Read time – 10 minutes
ROI – 100x on your learning
1. A – Active priming – When you take your academic textbook. Follow this – ‘ Do free – recall on topic ‘xyz’ with keywords as nodes ‘ in NiceMind ( a mind- mapping software – Recommended for more dynamicity)
2. P – Priming – Retrieve the active-recall question in a Notebook
3. F – Feedback – Take feedback from original source on what was missed → Score it → Mark the missed content with a different colour
4. MM – Mental model – Rearrange the modified data in form of a structured Sir Cornell’s table to have order control and remove framing bias
5. TE – Tabular form of encoding – Form tabular form of Sir Cornell’s table.
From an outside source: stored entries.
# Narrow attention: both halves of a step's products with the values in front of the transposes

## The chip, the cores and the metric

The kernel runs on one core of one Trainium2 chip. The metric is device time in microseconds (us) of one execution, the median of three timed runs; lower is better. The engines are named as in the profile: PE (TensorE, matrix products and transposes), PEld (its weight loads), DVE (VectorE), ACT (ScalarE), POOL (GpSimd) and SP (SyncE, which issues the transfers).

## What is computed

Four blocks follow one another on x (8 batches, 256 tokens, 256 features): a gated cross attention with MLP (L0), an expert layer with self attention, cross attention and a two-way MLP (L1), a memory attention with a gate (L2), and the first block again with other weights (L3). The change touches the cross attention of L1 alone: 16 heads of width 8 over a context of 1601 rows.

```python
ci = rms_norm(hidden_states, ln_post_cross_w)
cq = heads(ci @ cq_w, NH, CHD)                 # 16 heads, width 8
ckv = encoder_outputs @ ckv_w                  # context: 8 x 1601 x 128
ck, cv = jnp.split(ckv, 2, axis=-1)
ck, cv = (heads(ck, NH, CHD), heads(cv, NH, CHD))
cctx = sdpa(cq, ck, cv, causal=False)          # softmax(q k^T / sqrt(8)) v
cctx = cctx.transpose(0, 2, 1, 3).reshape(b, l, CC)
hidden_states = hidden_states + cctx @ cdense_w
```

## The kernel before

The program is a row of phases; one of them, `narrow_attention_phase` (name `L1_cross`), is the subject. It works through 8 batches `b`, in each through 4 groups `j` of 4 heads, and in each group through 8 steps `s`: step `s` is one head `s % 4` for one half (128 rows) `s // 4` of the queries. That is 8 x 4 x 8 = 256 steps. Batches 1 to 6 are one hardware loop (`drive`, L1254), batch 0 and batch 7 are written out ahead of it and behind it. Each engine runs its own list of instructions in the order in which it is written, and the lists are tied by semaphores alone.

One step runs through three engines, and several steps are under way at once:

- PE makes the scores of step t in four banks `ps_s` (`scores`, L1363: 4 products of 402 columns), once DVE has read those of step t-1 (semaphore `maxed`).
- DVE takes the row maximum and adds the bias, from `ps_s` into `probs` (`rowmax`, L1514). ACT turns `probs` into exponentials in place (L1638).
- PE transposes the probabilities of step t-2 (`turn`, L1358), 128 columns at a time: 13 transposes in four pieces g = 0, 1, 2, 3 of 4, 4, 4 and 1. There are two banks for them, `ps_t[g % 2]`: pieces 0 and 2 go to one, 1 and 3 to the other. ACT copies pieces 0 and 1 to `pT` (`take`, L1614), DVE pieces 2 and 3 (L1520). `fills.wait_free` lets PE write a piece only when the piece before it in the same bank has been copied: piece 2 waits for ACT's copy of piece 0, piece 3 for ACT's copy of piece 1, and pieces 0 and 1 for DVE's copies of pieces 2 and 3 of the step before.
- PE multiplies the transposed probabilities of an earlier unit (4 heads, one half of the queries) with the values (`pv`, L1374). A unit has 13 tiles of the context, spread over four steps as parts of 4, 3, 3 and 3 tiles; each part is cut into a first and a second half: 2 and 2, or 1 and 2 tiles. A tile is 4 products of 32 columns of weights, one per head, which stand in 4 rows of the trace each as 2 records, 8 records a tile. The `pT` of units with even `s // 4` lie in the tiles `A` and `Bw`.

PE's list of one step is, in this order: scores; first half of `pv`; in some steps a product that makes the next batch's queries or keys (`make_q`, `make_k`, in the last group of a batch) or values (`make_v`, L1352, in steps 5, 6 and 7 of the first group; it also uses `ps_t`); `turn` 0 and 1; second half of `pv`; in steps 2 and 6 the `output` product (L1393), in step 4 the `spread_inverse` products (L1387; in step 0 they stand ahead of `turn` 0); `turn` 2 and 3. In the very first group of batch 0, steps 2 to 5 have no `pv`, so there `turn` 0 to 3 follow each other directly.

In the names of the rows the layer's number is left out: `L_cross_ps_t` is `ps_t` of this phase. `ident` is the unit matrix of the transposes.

Use Chat-gpt through prompt to form a Sir Cornell’s table as per defined rows and columns (This maybe a little passive but hold on!)
Now, is the time for retrospective retrieval –
- Chuck the data into Anki with your predefined questions and forming new questions on topics you didn’t get right.
- Form prompt in Chat-gpt with the formed NiceMind question to frame active – recall questions according to Sir Bloom’s taxonomy and Sir Solo’s taxonomy. Add the questions in Anki on topics you didn’t get right through reframing the question to connect larger neural networks
Anki will be the final resource that you will be going through in the end.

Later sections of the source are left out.